A moment later he’d watched with sick dismay as her skin darkened to purple and then black. Another one of mine, he’d thought.
Yet somehow they had become friends. Not lovers, of course, except sometimes in his dreams; her capillaries ruptured at the slightest pressure, and to her hypersensitive nervous system even the lightest touch was painful. A gentle caress turned her black and blue; lovemaking would probably kill her. But friends, yes. She never asked him for anything he could
not give, and so he could never fail her.
Breakfast was served by a hunchbacked black woman named Ruth who had pale blue feathers instead of hair. “The man brought this for you this morning,” she told Angelface after she’d set the table, handing across a thick, square packet wrapped in brown paper. Angelface accepted it without comment while Tachyon drank his brandy-laced coffee and lifted knife and fork to stare with sick dismay at the implacable bacon and eggs.
“Don’t look so stricken,” Angelface said.
“I don’t think I’ve told you about the time the Network starship came to Takis, and what my great-grandmother Amurath had to say to the Ly’bahr envoy,” he began.
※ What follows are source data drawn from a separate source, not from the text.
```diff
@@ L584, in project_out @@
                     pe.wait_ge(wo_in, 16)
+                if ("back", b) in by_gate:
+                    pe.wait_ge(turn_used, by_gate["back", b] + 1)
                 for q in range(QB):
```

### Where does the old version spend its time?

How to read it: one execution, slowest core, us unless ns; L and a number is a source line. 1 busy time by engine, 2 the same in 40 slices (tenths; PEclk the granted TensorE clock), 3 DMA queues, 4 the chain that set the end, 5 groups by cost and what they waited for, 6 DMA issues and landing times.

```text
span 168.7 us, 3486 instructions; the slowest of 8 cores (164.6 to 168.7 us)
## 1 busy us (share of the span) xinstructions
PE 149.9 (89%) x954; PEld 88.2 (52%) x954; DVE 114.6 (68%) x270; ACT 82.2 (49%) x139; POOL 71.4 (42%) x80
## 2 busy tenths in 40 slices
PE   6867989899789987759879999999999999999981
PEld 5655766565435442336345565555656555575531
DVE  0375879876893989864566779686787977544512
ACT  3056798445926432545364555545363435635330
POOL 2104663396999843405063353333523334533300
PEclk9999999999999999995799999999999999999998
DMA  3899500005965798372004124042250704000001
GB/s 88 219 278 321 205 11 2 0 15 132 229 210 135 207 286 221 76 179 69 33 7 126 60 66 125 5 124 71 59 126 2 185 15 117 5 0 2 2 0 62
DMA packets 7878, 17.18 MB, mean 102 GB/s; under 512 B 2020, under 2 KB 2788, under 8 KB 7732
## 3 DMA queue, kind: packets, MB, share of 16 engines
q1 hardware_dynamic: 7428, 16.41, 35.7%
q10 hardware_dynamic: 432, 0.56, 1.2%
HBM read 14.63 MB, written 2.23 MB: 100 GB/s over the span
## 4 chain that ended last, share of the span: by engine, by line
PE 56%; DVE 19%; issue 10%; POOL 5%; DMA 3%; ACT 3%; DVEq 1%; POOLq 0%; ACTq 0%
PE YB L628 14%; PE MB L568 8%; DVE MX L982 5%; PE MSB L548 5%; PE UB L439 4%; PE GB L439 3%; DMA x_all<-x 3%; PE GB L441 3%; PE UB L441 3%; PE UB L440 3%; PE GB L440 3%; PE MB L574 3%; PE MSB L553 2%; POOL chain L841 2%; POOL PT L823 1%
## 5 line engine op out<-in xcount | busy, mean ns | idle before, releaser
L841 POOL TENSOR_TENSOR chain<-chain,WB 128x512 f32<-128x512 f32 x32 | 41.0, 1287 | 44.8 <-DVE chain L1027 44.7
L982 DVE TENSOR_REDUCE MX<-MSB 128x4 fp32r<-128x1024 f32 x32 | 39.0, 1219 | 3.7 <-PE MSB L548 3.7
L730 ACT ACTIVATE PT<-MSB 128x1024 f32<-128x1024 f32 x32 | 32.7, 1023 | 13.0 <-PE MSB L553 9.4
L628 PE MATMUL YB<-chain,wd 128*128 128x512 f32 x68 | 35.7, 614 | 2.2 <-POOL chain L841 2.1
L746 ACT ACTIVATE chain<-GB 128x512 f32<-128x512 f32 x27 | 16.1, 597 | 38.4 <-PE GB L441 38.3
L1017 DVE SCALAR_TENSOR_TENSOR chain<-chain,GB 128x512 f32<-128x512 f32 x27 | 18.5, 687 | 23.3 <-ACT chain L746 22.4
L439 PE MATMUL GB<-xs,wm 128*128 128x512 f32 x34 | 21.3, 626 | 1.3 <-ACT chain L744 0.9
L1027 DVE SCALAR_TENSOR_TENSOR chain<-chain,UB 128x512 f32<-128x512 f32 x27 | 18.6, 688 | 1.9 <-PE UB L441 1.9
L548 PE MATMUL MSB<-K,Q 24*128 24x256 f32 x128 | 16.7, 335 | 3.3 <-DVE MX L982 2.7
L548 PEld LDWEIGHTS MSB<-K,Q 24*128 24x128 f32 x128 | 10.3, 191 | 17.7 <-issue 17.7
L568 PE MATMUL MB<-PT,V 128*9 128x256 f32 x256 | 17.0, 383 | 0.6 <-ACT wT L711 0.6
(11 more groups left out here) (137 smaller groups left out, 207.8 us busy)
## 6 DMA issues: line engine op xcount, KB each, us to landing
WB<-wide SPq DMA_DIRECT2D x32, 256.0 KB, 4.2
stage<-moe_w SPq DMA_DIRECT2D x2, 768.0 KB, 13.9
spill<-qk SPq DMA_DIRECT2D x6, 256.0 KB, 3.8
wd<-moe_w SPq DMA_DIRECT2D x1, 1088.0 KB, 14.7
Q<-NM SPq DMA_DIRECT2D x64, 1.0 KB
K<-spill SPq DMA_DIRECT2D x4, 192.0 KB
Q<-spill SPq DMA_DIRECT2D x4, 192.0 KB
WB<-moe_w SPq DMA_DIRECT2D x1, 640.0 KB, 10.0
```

“No,” she said. “Go on. I like your great-grandmother.”
“That’s one of us. She terrifies me,” Tachyon said, and launched into the story.
Tom woke well before dawn, while Joey was snoring in the back room. He brewed a pot of coffee in a battered percolator and popped a Thomas’ English muffin into the toaster. While the coffee perked, he folded the hide-a-bed back into a couch. He covered his muffins with butter and strawberry preserves, and looked around for something to read. The comics beckoned.
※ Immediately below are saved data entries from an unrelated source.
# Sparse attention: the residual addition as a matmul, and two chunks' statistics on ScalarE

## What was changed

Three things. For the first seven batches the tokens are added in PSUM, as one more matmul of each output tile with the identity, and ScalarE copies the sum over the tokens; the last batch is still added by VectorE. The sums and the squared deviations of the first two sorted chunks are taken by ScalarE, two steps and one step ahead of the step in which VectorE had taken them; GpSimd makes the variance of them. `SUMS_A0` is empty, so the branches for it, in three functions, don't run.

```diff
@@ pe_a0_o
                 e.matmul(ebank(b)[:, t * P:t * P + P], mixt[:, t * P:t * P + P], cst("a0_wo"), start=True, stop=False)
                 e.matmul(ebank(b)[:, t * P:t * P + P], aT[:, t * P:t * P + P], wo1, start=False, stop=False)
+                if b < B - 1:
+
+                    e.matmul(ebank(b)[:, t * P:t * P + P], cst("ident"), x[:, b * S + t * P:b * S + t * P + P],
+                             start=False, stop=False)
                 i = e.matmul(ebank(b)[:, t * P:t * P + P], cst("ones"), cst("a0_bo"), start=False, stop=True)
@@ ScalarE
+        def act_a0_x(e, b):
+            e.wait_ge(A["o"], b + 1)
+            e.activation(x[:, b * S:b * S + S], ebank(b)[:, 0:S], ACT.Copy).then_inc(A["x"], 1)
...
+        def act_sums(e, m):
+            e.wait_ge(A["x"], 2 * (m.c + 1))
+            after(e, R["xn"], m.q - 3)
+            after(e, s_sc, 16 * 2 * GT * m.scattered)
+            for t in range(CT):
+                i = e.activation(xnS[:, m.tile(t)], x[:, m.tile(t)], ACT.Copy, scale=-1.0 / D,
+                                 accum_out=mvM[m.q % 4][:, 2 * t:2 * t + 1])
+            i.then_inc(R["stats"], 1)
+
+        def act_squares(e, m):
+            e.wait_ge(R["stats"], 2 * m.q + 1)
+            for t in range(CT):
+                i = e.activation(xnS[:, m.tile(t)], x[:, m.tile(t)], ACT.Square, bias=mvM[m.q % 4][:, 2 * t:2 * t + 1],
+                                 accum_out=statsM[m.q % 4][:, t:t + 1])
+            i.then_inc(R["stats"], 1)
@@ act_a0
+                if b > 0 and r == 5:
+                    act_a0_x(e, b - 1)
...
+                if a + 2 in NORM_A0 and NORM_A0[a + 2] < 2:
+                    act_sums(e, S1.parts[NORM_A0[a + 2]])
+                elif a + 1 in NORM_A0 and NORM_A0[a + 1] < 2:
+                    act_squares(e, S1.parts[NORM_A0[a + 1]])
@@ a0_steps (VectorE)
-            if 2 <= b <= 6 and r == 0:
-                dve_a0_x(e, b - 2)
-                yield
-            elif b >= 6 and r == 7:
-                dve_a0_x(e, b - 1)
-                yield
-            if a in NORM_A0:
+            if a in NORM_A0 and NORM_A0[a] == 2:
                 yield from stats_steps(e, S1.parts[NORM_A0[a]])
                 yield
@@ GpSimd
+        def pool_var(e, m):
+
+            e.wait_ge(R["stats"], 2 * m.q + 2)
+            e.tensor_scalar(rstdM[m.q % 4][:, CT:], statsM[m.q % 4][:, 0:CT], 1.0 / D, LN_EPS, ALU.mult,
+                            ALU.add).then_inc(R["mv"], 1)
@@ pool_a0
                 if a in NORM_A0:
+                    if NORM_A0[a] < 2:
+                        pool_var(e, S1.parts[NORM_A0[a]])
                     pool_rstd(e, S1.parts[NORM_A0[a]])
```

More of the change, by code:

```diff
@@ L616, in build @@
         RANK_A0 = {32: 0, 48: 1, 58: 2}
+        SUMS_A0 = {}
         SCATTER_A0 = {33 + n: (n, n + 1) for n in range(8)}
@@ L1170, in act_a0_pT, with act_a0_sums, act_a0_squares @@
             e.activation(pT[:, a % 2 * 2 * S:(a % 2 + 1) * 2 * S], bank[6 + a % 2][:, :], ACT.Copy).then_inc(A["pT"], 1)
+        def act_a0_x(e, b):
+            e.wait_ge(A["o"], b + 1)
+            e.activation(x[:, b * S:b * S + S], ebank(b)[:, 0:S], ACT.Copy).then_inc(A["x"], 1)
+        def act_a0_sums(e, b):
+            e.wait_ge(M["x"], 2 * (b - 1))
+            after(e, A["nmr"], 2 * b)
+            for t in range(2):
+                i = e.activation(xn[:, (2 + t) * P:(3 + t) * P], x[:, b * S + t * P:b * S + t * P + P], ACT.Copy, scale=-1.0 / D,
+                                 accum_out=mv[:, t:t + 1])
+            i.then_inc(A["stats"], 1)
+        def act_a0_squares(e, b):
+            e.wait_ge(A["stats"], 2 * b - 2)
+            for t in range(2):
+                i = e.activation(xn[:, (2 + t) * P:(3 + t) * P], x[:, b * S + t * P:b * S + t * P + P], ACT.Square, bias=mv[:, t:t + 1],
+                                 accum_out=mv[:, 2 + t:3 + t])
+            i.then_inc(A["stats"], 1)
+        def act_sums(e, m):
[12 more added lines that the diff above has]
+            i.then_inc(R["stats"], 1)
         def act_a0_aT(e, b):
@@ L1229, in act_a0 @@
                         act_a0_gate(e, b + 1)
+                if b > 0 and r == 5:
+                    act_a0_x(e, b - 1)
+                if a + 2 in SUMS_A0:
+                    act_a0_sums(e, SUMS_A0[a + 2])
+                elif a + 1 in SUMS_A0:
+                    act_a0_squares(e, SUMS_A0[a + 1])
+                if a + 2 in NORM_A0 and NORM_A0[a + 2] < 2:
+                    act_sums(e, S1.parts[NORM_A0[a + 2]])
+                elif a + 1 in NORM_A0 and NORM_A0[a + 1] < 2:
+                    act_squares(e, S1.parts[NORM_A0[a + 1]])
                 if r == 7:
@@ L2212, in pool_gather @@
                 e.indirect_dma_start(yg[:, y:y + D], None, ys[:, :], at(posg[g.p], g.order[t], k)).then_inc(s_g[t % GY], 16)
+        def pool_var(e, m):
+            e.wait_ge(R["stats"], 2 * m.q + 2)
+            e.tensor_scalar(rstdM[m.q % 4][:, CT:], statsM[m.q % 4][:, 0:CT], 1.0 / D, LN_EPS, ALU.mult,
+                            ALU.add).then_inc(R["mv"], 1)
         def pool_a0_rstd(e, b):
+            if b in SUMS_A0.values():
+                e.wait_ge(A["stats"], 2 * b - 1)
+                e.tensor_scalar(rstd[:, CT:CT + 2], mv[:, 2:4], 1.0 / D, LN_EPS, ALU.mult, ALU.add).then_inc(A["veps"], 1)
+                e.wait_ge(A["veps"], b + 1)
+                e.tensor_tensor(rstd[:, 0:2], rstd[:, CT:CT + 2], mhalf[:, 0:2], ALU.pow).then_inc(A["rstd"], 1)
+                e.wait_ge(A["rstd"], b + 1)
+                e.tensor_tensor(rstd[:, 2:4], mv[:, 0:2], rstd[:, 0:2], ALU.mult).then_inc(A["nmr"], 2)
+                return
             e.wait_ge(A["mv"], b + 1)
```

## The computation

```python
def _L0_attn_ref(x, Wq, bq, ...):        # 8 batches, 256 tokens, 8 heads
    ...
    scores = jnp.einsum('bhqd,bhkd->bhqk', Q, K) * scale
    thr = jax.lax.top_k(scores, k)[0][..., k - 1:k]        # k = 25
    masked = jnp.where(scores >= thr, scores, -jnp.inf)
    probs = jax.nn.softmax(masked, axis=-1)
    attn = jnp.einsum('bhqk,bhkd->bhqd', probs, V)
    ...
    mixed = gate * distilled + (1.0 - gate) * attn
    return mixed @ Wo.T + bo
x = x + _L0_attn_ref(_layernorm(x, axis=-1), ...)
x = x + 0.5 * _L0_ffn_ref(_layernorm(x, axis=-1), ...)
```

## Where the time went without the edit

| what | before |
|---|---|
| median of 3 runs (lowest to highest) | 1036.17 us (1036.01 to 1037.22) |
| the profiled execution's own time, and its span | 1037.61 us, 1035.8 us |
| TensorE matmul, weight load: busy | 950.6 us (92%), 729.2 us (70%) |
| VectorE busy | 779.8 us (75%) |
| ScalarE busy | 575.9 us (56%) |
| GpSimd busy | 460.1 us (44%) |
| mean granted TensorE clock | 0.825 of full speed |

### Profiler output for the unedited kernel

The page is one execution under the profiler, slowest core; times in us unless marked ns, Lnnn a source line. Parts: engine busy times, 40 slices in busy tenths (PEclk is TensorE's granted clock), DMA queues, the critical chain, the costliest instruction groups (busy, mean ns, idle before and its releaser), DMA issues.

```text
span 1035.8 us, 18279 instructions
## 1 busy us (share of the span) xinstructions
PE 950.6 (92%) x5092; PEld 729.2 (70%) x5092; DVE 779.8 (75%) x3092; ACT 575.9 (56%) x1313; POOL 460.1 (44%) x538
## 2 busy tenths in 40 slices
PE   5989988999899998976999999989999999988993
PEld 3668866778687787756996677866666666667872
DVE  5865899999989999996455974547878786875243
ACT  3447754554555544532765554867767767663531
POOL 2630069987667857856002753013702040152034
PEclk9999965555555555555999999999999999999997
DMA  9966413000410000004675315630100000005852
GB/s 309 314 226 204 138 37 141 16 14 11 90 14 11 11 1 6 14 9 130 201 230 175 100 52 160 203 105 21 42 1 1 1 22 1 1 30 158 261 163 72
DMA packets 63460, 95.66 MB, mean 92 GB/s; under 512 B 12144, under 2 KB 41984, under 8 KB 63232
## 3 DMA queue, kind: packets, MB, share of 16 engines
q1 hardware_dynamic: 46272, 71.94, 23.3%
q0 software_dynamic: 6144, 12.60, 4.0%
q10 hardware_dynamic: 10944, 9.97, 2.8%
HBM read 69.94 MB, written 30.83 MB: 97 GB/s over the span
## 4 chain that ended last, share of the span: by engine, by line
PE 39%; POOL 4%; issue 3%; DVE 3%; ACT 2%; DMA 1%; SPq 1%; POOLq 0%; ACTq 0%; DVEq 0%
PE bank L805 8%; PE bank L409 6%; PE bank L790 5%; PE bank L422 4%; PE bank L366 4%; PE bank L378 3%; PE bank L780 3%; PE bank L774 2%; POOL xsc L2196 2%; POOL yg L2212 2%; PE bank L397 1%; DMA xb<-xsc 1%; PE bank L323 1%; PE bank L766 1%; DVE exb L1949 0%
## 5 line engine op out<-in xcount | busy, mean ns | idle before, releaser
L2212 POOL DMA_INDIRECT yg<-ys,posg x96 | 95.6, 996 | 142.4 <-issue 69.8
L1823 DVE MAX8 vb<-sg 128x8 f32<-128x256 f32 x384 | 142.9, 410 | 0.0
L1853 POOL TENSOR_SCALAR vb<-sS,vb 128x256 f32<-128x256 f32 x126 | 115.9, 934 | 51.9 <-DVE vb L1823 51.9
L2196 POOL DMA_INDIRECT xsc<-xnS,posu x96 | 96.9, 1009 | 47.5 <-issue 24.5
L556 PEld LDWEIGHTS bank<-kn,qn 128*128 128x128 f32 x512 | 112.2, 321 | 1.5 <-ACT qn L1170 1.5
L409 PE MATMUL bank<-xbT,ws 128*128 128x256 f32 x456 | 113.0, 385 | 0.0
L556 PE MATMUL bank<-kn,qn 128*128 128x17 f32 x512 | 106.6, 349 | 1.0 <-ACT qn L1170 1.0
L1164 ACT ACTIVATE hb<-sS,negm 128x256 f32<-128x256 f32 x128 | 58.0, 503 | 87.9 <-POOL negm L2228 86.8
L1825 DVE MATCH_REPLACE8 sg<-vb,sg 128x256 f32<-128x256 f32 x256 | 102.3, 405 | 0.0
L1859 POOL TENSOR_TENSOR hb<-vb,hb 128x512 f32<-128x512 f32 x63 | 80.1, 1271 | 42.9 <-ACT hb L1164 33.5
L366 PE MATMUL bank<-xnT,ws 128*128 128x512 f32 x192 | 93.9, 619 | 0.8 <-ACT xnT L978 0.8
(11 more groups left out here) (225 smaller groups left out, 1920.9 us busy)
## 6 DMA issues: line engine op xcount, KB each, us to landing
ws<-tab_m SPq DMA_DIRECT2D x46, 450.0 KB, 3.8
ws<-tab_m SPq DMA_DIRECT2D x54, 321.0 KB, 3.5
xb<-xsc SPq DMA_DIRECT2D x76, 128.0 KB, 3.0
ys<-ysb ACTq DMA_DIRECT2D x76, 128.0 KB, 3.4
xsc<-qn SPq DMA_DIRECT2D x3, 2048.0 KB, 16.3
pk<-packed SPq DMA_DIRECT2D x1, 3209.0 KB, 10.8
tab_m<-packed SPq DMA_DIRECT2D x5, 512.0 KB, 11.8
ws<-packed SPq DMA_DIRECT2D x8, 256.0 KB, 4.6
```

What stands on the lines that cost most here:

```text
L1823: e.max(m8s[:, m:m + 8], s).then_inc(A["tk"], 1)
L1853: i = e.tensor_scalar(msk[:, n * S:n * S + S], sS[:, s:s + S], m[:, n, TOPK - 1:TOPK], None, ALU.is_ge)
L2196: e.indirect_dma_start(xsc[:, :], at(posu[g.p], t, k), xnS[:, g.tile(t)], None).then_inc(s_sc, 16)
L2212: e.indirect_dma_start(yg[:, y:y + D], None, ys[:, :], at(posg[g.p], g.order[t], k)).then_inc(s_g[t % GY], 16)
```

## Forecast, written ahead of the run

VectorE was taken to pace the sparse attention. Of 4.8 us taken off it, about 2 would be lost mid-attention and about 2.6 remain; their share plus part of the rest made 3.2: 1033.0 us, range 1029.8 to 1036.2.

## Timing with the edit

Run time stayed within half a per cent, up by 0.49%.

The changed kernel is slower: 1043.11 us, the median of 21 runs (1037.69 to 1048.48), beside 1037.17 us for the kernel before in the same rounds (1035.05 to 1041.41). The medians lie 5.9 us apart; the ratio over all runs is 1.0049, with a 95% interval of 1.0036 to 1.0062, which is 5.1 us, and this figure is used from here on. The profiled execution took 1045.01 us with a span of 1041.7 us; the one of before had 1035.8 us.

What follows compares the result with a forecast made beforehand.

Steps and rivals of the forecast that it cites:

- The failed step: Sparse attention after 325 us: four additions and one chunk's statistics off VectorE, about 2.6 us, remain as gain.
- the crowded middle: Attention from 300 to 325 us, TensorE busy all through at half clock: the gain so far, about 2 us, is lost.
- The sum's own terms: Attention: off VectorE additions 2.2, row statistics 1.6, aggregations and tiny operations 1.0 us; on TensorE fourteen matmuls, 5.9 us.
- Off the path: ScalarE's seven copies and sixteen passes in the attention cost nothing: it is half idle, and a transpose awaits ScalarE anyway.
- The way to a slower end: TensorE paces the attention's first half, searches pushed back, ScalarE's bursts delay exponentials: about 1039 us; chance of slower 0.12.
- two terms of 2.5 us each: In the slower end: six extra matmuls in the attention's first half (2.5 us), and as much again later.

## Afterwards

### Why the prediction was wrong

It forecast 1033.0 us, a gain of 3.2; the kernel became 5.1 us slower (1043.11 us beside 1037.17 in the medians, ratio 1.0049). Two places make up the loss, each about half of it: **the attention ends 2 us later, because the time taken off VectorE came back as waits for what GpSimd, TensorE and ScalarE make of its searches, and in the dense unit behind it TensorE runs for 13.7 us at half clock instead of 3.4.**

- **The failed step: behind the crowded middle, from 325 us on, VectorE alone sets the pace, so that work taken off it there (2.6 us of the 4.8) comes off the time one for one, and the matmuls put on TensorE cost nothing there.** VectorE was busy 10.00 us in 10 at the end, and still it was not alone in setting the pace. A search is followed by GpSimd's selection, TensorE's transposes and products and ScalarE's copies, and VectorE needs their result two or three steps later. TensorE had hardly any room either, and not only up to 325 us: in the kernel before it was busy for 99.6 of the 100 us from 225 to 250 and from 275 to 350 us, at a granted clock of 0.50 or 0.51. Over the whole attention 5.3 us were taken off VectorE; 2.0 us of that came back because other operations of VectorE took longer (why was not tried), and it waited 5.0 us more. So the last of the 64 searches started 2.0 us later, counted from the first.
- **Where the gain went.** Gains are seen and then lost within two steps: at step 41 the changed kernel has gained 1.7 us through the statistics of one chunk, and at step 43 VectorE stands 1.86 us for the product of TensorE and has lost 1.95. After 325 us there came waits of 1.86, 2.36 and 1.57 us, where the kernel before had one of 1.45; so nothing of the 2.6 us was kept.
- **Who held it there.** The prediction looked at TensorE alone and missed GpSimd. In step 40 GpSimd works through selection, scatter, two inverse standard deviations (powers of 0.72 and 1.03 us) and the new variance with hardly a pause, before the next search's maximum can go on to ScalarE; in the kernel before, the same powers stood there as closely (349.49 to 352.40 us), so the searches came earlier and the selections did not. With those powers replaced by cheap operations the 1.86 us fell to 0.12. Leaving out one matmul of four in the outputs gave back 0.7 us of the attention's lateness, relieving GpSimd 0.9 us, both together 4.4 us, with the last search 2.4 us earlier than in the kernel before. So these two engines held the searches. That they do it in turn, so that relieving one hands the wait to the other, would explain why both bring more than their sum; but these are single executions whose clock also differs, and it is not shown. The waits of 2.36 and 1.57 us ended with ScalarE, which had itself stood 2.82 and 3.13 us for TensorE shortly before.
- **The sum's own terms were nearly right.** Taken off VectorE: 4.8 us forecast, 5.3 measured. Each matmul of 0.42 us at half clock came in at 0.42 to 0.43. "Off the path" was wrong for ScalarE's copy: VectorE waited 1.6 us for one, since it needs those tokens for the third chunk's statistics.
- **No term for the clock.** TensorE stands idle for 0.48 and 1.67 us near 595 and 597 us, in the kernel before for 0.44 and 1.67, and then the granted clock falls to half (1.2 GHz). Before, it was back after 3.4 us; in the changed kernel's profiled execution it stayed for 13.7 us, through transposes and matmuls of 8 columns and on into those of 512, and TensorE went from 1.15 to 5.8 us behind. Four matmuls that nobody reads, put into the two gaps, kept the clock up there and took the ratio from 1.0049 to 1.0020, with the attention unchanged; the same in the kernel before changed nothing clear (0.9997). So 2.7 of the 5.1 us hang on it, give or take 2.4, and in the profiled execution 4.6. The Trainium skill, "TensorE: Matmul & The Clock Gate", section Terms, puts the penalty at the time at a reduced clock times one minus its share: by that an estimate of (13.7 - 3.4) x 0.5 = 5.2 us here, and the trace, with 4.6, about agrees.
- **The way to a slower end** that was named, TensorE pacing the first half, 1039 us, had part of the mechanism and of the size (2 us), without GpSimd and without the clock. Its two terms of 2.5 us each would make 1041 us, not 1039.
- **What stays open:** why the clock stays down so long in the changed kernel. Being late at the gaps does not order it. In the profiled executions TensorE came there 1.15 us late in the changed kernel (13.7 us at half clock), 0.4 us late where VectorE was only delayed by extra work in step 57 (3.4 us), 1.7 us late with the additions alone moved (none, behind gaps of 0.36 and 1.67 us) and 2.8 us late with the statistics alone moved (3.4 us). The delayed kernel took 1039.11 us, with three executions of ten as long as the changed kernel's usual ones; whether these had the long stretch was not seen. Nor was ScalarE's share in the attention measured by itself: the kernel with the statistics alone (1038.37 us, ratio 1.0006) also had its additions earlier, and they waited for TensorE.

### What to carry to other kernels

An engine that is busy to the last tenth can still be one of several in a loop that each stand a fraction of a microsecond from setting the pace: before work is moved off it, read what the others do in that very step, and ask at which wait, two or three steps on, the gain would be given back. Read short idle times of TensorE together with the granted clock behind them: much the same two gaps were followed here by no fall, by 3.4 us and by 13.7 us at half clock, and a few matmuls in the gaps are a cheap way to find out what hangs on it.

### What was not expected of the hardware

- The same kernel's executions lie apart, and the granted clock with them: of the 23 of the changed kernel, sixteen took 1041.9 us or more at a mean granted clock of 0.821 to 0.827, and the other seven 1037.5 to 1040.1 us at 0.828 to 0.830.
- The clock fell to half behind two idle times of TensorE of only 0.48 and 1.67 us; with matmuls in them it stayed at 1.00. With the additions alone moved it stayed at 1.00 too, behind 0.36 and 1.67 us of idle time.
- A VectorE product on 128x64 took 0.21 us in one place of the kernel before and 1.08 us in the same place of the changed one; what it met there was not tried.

He remembered the day they’d saved them. Most had been his, originally, including the run of Jetboy he got from his dad. He’d loved those comics. And then one day in 1954 he’d come home from school and found them gone, a full bookcase and two orange crates of funny books vanished. His mother said some women from the PTA had come by to tell her what awful things comic books were. They’d shown her a copy of a book by a Dr. Wertham about how comics turned kids into juvenile delinquents and homos, and how they glorified aces and jokers, and so his mother had let them take Tom’s collection. He screamed and yelled and threw a tantrum, but it did no good.
The PTA had gathered up comic books from every kid in school. They were going to burn them all Saturday, in the schoolyard. It was happening all over the country; there was even talk of a law banning comic books, or at least the kinds about horror and crime and people with strange powers.